Many existing tests were updated since they had problematic type behavior. A number of new tests were added to test the type checker but coverage is light.

This commit adds type checking to the semantic analyzer thus bringing
static typing to dynamic data.  As far as we know, this has not been
done before in a general fashion in any SQL-like query language for
dynamically typed data (e.g., SQL++, Asterix, search languages, etc).

This works by computing fused types of each operator's output and propagating
these types in a dataflow analysis.  When types are unknown, the
analysis flexibly models them as having any possible type.  The CSUP
and BSUP formats for dynamically typed data will be updated in future PRs
to include fused-type information so robust type checking can be carried
out for any super-structured data.

Type checking for built-in functions and aggregate functions is not
yet done as we need support from the functions packages to provide type
signatures.  This will be done in a subsequent PR.

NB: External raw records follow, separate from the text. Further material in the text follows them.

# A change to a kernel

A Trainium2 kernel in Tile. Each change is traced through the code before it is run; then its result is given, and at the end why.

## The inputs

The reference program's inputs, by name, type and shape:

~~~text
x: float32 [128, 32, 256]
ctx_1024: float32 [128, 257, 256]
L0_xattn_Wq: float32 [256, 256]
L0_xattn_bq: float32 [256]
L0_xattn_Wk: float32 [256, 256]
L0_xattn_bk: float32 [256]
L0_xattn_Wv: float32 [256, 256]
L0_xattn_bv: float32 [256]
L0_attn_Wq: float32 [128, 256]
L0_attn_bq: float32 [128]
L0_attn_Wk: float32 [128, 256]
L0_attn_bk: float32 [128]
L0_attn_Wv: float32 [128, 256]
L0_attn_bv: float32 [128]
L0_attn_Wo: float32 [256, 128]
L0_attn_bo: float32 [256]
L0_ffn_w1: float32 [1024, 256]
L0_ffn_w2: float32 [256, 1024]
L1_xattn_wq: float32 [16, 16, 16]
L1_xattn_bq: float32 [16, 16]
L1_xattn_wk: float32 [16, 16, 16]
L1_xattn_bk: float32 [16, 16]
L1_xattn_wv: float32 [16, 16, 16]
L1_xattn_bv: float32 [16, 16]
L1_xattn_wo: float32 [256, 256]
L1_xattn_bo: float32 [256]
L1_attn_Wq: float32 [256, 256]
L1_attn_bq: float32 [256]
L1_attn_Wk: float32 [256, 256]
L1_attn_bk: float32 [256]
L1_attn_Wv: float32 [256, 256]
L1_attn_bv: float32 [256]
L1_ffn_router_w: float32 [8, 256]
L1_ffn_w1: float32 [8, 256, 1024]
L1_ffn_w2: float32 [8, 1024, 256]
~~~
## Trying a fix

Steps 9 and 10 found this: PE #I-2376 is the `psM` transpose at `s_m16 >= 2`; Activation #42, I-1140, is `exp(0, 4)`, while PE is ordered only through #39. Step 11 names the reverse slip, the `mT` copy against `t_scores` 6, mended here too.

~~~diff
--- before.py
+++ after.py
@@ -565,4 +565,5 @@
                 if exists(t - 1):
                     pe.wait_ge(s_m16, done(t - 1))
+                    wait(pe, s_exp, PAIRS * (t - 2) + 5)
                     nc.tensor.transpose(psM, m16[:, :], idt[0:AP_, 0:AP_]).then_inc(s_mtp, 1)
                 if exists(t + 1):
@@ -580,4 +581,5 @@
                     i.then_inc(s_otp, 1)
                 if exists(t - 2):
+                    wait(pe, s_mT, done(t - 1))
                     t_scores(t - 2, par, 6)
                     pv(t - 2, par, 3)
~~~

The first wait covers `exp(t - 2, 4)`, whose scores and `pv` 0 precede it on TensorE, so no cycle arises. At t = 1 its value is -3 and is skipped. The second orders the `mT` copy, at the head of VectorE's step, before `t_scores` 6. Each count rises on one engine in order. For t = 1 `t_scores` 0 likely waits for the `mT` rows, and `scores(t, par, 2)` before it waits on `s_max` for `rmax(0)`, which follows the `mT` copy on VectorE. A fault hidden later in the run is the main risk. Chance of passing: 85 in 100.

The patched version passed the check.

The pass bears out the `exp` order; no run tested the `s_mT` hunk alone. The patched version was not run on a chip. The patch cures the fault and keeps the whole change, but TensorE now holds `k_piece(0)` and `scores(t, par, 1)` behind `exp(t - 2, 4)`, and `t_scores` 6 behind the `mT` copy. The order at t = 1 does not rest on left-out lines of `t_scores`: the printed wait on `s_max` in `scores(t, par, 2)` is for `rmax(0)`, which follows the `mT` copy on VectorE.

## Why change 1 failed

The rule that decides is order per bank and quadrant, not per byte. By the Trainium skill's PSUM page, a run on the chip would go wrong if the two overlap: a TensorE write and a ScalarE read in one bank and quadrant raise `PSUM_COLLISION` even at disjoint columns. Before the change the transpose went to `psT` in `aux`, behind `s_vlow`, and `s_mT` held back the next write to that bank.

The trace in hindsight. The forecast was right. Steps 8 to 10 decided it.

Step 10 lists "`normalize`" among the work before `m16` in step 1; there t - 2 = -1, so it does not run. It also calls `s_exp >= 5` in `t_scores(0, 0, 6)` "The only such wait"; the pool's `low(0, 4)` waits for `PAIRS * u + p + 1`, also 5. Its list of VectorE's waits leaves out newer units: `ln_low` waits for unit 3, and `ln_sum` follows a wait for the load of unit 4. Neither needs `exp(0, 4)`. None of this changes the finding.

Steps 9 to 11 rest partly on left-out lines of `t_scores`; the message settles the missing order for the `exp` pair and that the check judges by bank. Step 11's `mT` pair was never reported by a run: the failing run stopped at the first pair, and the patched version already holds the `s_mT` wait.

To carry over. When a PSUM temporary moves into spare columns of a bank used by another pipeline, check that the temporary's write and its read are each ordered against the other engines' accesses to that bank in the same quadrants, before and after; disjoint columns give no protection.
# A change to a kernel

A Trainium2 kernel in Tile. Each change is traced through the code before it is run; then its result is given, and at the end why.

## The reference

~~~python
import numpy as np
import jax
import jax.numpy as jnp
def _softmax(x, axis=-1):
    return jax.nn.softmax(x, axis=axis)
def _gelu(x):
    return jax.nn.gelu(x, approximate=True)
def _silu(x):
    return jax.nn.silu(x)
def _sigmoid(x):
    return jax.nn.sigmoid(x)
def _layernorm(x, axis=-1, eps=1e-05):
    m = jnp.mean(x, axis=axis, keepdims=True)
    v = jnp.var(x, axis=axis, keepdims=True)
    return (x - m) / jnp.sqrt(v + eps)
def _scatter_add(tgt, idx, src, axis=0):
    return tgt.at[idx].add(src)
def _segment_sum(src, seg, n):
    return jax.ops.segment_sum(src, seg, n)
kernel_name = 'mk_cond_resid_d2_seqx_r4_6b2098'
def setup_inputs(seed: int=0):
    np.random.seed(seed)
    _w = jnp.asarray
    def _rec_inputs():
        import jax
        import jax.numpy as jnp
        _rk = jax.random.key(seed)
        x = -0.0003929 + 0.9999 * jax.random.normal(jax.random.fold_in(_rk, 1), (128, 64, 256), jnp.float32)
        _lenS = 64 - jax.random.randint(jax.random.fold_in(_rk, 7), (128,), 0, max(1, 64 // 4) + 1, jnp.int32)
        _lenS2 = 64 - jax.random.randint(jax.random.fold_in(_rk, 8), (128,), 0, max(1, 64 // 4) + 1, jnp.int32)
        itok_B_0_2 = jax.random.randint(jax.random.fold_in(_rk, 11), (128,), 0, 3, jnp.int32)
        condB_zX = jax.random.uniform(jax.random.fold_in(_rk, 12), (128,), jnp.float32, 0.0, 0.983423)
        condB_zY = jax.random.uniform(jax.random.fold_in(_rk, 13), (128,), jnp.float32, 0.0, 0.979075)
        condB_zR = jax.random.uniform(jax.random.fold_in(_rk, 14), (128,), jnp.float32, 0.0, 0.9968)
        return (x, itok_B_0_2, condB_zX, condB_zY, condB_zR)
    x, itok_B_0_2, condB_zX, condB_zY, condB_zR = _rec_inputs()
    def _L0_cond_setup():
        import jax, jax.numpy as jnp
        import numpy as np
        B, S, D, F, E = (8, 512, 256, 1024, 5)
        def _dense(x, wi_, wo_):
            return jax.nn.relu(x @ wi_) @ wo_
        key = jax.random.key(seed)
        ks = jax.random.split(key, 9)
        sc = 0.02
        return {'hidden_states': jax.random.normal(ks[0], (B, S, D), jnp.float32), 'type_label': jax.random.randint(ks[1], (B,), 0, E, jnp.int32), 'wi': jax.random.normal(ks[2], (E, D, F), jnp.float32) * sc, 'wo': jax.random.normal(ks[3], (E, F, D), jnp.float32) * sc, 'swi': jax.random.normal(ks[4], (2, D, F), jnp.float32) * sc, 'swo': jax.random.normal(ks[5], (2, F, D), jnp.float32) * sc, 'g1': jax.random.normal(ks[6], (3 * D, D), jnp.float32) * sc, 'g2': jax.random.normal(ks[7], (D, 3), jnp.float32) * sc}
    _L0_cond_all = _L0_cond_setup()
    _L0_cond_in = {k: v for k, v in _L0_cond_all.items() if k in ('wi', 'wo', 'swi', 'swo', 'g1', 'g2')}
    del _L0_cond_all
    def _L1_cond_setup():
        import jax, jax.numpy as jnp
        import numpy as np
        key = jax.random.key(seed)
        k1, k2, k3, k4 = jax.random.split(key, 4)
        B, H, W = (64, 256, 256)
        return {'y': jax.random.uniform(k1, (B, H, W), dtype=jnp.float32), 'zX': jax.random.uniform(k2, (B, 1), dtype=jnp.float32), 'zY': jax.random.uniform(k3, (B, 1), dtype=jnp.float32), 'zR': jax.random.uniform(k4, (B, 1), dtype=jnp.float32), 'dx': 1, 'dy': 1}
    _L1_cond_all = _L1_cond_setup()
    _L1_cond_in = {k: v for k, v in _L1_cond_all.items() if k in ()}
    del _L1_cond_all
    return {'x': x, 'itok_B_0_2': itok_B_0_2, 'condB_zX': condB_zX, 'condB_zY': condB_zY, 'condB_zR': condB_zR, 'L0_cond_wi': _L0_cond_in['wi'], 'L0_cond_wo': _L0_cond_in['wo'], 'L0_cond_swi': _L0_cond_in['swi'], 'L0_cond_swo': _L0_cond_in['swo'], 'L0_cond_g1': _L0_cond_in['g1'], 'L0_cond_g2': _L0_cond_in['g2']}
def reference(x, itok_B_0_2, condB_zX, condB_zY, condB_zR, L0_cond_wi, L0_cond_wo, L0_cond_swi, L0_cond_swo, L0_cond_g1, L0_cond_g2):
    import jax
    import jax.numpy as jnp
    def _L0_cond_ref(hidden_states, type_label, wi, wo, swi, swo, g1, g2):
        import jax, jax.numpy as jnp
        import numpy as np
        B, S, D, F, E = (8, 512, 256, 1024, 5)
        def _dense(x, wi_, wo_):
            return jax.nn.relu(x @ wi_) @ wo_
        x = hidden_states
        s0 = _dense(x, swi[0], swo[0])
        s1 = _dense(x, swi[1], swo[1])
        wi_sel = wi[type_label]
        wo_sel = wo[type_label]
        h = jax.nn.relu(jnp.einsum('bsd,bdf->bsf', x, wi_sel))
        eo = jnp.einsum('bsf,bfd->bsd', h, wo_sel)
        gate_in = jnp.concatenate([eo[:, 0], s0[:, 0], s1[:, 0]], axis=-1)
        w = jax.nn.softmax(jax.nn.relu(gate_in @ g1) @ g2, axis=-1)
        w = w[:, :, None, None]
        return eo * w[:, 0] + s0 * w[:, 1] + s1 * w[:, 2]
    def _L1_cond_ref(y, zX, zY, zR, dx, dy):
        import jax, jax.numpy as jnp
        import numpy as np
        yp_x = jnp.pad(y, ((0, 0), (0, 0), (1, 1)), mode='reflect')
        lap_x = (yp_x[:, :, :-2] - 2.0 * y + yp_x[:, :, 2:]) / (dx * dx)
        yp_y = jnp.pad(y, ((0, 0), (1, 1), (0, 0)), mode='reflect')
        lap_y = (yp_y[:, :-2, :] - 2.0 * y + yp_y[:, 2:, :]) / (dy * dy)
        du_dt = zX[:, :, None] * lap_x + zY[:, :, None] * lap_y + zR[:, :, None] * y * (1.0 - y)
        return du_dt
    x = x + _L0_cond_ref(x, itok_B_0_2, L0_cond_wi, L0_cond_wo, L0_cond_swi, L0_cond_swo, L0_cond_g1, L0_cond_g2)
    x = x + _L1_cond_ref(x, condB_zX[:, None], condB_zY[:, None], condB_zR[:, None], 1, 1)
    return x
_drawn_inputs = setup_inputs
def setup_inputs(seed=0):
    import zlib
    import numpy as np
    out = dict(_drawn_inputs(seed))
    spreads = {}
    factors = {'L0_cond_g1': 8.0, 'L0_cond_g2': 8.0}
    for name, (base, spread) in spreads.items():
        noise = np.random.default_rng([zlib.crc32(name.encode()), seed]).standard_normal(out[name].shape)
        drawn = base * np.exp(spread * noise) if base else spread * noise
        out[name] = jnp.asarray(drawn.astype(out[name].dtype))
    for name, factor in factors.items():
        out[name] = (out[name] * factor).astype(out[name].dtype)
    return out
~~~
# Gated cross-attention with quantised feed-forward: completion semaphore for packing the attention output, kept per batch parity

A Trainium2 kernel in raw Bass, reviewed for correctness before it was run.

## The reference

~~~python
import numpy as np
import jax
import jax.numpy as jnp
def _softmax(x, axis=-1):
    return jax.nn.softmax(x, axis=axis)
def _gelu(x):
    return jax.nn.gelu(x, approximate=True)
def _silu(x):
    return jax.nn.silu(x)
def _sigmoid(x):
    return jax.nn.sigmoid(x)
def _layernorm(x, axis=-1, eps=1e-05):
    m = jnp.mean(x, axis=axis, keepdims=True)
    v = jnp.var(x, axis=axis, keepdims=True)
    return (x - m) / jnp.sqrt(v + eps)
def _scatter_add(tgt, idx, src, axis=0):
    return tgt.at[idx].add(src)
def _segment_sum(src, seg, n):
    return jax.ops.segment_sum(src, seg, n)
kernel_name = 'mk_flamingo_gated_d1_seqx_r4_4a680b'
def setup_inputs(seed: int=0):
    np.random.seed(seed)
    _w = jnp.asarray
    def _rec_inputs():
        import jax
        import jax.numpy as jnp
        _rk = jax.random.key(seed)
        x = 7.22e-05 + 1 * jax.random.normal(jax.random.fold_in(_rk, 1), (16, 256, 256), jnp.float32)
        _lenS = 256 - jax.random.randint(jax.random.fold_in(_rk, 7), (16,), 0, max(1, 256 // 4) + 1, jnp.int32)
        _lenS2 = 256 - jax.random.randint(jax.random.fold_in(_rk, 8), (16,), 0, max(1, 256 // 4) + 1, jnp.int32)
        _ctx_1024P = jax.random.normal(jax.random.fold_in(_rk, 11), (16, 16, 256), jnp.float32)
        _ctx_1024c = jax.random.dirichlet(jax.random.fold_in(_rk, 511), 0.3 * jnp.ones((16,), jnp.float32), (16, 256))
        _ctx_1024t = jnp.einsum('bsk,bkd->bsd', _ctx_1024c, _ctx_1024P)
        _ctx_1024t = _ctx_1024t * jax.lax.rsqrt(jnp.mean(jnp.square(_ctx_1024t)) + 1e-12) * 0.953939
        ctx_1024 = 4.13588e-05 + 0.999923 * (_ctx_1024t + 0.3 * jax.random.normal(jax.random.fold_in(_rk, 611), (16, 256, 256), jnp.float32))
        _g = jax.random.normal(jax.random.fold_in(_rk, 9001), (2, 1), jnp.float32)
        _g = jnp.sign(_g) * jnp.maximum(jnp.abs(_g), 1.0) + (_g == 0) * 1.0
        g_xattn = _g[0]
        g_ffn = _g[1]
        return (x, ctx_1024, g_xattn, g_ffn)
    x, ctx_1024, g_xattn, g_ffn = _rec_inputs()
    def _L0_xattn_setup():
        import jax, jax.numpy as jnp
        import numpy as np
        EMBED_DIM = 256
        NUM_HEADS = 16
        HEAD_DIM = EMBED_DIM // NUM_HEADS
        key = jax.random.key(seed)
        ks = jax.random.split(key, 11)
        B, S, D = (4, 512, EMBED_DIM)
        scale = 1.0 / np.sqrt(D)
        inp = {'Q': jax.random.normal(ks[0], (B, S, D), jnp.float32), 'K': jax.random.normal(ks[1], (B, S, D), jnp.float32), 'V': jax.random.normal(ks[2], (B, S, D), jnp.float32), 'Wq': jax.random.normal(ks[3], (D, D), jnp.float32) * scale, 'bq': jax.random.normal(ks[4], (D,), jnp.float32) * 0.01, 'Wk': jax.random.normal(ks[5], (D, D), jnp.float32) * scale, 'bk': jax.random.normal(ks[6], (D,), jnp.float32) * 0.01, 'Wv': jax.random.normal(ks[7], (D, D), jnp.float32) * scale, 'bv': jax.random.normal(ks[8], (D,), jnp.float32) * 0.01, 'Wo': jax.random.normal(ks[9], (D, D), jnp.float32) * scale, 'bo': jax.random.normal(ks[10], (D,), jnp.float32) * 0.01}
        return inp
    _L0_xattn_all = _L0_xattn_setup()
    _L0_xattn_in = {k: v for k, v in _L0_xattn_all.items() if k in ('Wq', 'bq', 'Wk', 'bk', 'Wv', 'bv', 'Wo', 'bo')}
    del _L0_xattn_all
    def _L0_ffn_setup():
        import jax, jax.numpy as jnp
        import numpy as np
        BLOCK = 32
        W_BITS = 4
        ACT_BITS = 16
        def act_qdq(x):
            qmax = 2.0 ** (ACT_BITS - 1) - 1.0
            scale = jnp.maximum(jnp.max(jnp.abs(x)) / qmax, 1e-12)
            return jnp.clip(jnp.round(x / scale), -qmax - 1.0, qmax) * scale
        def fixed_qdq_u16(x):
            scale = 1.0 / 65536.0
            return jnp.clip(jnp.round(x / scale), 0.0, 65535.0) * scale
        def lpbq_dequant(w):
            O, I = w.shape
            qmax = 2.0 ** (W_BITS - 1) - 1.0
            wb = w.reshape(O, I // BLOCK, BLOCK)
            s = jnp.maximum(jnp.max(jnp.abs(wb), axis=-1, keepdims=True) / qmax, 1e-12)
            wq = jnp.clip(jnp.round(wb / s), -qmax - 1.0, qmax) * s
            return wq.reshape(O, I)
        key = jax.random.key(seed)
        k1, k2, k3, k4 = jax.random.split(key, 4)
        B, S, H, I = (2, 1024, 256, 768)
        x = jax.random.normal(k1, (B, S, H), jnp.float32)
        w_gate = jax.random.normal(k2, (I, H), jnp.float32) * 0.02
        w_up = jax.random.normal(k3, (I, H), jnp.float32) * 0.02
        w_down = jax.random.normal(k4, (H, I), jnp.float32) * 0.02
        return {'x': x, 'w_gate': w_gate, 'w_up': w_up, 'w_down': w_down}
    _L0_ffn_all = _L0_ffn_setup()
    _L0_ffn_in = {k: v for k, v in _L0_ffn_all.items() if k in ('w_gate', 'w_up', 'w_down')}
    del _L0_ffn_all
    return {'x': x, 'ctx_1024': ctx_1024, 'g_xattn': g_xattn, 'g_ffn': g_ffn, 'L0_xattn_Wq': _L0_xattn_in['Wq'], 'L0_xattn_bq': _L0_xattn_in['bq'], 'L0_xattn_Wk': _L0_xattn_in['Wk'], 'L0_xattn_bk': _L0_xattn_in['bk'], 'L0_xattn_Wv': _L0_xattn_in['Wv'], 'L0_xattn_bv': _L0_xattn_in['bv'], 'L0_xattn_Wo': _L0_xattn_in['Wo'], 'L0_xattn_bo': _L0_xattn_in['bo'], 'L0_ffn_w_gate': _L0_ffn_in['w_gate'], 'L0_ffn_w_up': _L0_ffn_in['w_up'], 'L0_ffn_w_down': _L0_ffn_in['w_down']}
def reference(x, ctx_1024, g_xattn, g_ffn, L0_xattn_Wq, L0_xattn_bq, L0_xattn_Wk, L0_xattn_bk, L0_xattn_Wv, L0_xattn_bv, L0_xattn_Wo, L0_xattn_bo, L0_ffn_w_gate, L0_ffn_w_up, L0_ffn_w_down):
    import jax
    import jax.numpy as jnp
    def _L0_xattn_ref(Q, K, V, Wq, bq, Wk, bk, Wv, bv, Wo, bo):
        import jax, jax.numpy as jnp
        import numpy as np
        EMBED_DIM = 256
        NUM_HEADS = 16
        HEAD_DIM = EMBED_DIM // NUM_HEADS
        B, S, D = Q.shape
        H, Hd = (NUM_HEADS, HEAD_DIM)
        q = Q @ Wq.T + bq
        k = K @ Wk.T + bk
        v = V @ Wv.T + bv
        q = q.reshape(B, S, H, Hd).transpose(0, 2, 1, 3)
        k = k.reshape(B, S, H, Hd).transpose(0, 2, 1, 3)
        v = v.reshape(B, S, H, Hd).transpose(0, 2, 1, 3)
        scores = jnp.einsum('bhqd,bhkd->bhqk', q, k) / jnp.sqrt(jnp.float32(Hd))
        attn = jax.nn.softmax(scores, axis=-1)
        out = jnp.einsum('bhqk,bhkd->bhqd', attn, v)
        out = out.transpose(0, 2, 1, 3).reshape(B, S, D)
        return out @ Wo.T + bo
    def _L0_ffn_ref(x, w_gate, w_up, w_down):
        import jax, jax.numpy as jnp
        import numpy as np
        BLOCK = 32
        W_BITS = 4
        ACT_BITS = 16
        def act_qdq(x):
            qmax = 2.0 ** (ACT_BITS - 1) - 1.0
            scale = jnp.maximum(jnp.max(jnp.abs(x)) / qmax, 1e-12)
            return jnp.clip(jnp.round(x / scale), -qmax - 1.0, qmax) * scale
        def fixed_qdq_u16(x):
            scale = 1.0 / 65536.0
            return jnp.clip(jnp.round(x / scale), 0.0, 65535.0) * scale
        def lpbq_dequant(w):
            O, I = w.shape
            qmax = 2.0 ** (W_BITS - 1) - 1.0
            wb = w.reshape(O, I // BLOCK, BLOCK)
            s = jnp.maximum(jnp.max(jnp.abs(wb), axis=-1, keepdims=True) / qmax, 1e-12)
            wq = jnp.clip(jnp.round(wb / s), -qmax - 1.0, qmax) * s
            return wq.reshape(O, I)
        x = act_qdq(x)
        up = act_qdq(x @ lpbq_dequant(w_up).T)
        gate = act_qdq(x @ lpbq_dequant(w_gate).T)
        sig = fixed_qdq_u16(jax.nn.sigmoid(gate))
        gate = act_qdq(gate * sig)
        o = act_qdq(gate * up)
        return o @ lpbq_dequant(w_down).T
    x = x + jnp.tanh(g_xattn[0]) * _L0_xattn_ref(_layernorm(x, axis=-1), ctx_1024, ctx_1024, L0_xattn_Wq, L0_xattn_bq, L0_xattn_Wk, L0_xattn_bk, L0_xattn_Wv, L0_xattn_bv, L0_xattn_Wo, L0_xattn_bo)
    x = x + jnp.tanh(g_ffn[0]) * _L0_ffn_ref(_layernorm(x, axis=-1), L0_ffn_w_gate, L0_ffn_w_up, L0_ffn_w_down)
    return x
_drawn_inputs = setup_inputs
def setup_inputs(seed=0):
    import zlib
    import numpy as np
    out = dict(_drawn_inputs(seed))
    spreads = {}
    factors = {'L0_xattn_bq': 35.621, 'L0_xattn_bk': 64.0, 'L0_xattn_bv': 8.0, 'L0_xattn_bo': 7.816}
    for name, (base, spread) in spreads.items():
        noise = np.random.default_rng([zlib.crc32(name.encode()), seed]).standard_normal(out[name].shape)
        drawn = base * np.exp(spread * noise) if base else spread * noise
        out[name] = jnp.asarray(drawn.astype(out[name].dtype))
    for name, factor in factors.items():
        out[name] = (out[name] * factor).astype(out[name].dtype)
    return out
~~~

Many existing tests were updated since they had problematic type behavior.
A number of new tests were added to test the type checker but coverage
is light.
@philrz
Copy link
Contributor

philrz commented Oct 7, 2025

The sqllogictests spotted something that broke in this branch. Here's the baseline working as expected on current tip of main:

$ super -version
Version: 525853d26

$ super -f parquet -o data.parquet -c "values {col1:1,col2:1},{col1:2,col2:3},{col1:4,col2:4}" &&
  super -c "SELECT * FROM data.parquet WHERE col1 IN (col2);"

{col1:1,col2:1}
{col1:4,col2:4}

Here's Postgres handling it the same.

$ psql postgres
psql (17.6 (Homebrew))
Type "help" for help.

postgres=# CREATE TABLE DATA (col1 INTEGER, col2 INTEGER);
CREATE TABLE
postgres=# INSERT INTO DATA (col1, col2) VALUES (1,1),(2,3),(4,4);
INSERT 0 3

postgres=# SELECT * FROM data WHERE col1 IN (col2);
 col1 | col2 
------+------
    1 |    1
    4 |    4
(2 rows)

And here it is failing on the branch:

$ super -f parquet -o data.parquet -c "values {col1:1,col2:1},{col1:2,col2:3},{col1:4,col2:4}" &&
  super -c "SELECT * FROM data.parquet WHERE col1 IN (col2);"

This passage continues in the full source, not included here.